O efeito de “wall of sound” que eles conseguiram a partir deste trabalho coloca o Abba como um herdeiro nórdico do pop sessentista, acrescido de batidas disco e marcado por uma tendência ingênua e extravagante de misturar elementos visuais. As letras, ao contrário do que podem parecer, são multifacetadas e podem falar de one-night stands (Voulez Vous”), musas adolescentes (“Dancing Queen), paixões espanholas (“Fernando”, “Chiquitita”) ou refugiados russos em plena União Soviética (“Visitors”). O consenso geral aponta o sétimo disco do Abba, Super Trouper (1980), como o melhor de sua carreira. Era um tempo de mudança, da chegada da new wave e os suecos aproveitavam para se desvincular da disco music. A banda sempre foi incluída de maneira equivocada no balaio de gatos da disco, algo que nunca foi totalmente coerente. Em 1980 os suecos deram a sua versão do novo som, um amálgama que guardava pouca semelhança com o que grupos americanos e ingleses vinham fazendo, mas era totalmente Abba.

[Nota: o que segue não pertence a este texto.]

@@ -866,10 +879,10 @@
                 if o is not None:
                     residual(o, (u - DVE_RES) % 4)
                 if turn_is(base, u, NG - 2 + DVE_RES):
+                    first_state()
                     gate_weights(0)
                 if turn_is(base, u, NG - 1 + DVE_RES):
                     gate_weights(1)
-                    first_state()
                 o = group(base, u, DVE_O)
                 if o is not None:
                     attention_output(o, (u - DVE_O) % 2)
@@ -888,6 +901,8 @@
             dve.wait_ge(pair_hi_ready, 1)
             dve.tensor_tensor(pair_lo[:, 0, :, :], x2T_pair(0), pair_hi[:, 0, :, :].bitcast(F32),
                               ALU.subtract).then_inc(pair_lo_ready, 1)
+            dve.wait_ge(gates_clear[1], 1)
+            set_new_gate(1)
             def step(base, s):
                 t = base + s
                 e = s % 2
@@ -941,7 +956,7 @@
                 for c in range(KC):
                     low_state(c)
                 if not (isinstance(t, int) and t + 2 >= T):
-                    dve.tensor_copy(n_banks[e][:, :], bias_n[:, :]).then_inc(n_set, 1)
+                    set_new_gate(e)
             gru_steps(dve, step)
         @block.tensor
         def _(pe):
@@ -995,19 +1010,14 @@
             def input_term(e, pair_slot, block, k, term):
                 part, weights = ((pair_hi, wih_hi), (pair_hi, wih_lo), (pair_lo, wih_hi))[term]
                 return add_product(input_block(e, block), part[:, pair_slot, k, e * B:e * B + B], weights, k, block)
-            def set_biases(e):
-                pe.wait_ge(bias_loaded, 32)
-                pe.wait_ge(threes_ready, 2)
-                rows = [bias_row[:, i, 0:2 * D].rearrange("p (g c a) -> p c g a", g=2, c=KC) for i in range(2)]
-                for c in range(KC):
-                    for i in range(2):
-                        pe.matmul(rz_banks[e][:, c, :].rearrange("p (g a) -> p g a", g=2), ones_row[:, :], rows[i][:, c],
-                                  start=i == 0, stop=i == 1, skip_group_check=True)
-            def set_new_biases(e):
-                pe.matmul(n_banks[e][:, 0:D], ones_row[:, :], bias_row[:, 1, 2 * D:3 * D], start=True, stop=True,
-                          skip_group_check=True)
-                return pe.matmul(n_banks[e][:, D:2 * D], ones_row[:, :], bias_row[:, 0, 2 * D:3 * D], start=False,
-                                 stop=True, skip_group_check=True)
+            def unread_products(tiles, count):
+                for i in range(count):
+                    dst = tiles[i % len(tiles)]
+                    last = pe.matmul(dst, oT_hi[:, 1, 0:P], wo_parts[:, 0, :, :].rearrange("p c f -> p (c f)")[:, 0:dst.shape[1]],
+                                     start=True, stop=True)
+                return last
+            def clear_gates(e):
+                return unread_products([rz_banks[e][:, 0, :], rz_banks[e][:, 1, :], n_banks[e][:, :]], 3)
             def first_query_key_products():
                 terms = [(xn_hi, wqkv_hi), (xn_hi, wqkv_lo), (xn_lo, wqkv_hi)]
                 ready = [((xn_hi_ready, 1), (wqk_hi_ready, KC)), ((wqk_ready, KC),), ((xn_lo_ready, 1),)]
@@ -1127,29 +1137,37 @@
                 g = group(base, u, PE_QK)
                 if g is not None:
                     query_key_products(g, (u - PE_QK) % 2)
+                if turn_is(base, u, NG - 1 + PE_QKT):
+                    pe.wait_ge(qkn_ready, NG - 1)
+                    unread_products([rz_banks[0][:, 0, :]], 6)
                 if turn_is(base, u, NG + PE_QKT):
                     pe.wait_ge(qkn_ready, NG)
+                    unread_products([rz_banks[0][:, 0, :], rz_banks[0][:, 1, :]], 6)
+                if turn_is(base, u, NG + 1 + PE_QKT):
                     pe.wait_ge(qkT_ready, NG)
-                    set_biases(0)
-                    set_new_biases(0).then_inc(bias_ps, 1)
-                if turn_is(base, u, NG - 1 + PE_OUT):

Os fraseados de teclado que Bjorn concebia se mantém atuais, a ponto de Madonna samplear “Gimme Gimme Gimme” e usá-la como base para seu sucesso de 2005, “Hung Up”. Além dela, “The Winner Takes It All”, canção melodramática – no bom sentido – sobre o divorcio de Bjorn e Agnetha dava o tom de tristeza total e “Our Last Summer” acenava para amores no Summer Of Love (1968), definida por Bjorn como "uma memória de melancolia de um último verão de inocência".


Em 1983, dois anos após o lançamento do oitavo e último disco The Visitors, o Abba encerraria suas atividades para nunca mais voltar, nem por um bilhão de dólares, valor oficialmente oferecido a eles por disco, turnê e todo o aparato publicitário em 2000.
O que dá pra pensar disso? O Abba e outras bandas setentistas como Electric Light Orchestra, Carpenters, por exemplo, não tinham como preocupação nenhuma forma de posição política ou comportamental. A identificação dessas formações com os ouvintes descompromissados da música pop formou gerações de fãs em países remotos como Argentina, Austrália e quase toda a Europa, até mesmo os EUA.

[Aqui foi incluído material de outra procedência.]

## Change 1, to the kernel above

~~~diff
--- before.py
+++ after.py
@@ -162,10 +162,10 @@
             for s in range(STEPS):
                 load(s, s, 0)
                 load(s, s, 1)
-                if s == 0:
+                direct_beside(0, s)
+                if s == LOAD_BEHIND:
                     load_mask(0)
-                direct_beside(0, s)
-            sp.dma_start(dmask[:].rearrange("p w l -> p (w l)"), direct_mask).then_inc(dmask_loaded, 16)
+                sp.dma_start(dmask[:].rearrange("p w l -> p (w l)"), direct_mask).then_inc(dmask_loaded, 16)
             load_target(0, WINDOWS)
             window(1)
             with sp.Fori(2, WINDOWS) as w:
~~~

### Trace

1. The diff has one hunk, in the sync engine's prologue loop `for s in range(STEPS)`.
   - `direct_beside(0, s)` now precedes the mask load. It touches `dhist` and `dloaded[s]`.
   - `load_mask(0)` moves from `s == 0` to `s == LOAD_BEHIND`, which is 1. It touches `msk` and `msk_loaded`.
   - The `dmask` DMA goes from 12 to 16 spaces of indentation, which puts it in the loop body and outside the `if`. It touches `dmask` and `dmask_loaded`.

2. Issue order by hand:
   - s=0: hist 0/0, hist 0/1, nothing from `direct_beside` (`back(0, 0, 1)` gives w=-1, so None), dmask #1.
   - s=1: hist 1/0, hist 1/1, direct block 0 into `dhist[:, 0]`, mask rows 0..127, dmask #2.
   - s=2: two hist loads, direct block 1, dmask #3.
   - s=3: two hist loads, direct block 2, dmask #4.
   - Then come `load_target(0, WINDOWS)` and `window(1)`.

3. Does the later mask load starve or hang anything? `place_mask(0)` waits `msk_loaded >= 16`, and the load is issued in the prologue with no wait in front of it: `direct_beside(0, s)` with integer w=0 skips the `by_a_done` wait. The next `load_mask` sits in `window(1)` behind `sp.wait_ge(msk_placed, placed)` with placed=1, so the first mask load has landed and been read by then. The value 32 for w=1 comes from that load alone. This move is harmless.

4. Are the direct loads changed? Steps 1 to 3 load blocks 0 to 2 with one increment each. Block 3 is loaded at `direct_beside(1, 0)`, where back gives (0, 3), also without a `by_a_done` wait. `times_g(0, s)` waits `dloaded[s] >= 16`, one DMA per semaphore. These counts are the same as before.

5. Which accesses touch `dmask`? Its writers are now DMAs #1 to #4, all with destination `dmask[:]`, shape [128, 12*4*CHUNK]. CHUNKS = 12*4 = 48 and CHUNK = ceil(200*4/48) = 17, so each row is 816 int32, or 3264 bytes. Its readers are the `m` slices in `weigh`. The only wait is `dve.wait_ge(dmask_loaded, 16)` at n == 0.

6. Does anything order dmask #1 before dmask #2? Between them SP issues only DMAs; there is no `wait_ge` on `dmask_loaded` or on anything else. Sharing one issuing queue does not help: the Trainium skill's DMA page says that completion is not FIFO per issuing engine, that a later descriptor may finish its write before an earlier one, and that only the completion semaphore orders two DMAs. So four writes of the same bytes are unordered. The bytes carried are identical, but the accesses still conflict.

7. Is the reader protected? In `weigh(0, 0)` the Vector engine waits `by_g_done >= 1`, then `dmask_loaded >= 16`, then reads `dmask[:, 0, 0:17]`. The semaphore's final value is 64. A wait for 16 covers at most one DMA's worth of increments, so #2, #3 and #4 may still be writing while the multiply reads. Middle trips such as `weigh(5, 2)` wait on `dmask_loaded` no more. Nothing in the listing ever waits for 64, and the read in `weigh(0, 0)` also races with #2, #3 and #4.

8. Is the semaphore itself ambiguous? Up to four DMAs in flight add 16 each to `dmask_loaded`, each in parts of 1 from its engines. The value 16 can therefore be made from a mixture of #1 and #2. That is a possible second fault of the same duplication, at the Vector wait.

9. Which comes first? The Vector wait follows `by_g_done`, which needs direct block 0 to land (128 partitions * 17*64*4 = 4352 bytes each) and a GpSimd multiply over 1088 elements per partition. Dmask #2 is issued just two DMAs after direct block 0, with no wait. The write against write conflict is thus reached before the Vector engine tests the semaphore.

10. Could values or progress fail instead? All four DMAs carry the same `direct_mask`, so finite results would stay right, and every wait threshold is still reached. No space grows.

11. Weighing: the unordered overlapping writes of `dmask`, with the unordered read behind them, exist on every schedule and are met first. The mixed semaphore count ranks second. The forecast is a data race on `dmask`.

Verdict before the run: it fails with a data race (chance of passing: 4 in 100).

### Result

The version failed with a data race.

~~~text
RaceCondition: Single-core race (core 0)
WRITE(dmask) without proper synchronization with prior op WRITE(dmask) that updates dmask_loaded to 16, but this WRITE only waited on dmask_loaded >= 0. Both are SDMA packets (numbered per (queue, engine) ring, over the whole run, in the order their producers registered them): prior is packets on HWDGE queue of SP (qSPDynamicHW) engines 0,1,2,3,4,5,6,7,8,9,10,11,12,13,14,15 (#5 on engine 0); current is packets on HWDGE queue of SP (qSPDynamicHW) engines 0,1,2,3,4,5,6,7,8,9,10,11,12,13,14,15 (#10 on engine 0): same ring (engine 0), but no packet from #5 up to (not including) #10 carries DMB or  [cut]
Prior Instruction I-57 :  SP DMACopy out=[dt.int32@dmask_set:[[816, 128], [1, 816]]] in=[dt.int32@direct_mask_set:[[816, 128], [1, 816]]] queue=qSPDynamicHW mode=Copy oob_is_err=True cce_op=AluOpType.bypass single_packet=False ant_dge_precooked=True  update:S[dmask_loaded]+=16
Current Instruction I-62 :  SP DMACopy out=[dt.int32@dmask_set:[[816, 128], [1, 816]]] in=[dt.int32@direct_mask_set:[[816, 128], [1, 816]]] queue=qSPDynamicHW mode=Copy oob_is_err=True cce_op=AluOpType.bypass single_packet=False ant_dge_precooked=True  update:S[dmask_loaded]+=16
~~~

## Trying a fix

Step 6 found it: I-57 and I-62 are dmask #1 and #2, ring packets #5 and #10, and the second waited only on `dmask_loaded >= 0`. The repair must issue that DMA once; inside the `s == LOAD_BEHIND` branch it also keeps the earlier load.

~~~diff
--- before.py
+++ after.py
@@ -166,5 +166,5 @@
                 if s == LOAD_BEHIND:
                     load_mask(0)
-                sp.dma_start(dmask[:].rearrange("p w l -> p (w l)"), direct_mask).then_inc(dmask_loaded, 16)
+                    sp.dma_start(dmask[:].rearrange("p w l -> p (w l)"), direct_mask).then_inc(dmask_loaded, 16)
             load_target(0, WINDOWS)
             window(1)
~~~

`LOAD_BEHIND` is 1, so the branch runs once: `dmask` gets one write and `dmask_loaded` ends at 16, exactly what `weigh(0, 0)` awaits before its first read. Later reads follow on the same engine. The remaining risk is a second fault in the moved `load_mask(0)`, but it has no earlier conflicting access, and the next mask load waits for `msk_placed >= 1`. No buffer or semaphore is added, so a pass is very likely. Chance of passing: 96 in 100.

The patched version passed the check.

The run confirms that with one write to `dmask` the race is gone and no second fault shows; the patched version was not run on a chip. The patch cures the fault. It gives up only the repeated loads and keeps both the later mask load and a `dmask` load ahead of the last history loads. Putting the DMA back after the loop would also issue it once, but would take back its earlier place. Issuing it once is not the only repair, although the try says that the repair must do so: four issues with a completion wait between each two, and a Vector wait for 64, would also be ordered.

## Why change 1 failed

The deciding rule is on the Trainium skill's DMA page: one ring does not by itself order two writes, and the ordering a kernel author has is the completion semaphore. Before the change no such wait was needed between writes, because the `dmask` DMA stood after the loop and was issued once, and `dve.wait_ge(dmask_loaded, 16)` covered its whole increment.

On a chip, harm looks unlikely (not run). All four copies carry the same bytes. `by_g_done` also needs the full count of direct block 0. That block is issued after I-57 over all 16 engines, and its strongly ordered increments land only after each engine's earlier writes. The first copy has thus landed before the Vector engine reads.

A proposta de uma banda sueca que emulava sons sessentistas e se valia das habilidades de músicos locais para atingir astronômicos 360 milhões de discos vendidos não era apenas misturar talento, roupas bregas e diversão. Eram dois casais numa aventura pop, ganhando o mundo, algo impensável para suecos em meados da década de 1970. Cantaram em inglês, sueco, espanhol, alemão e marcaram seu nome para sempre na história. E nunca deixaram de lado a ingenuidade, não aquela que se aproxima da tolice, mas a que possibilita pessoas com figurinos de oncinha e roupas espaciais de gosto duvidoso serem tratadas como heróis.


PS: Esse texto não é produto da ação da trilha sonora do filme Mamma Mia, inspirado no musical da Broadway, que traz Meryl Streep, Colin Firth e outros, cantando 18 sucessos da carreira do Abba. Mesmo que as interpretações sejam sensacionais, servem de guia para a obra da banda. Ouça sem preconceitos.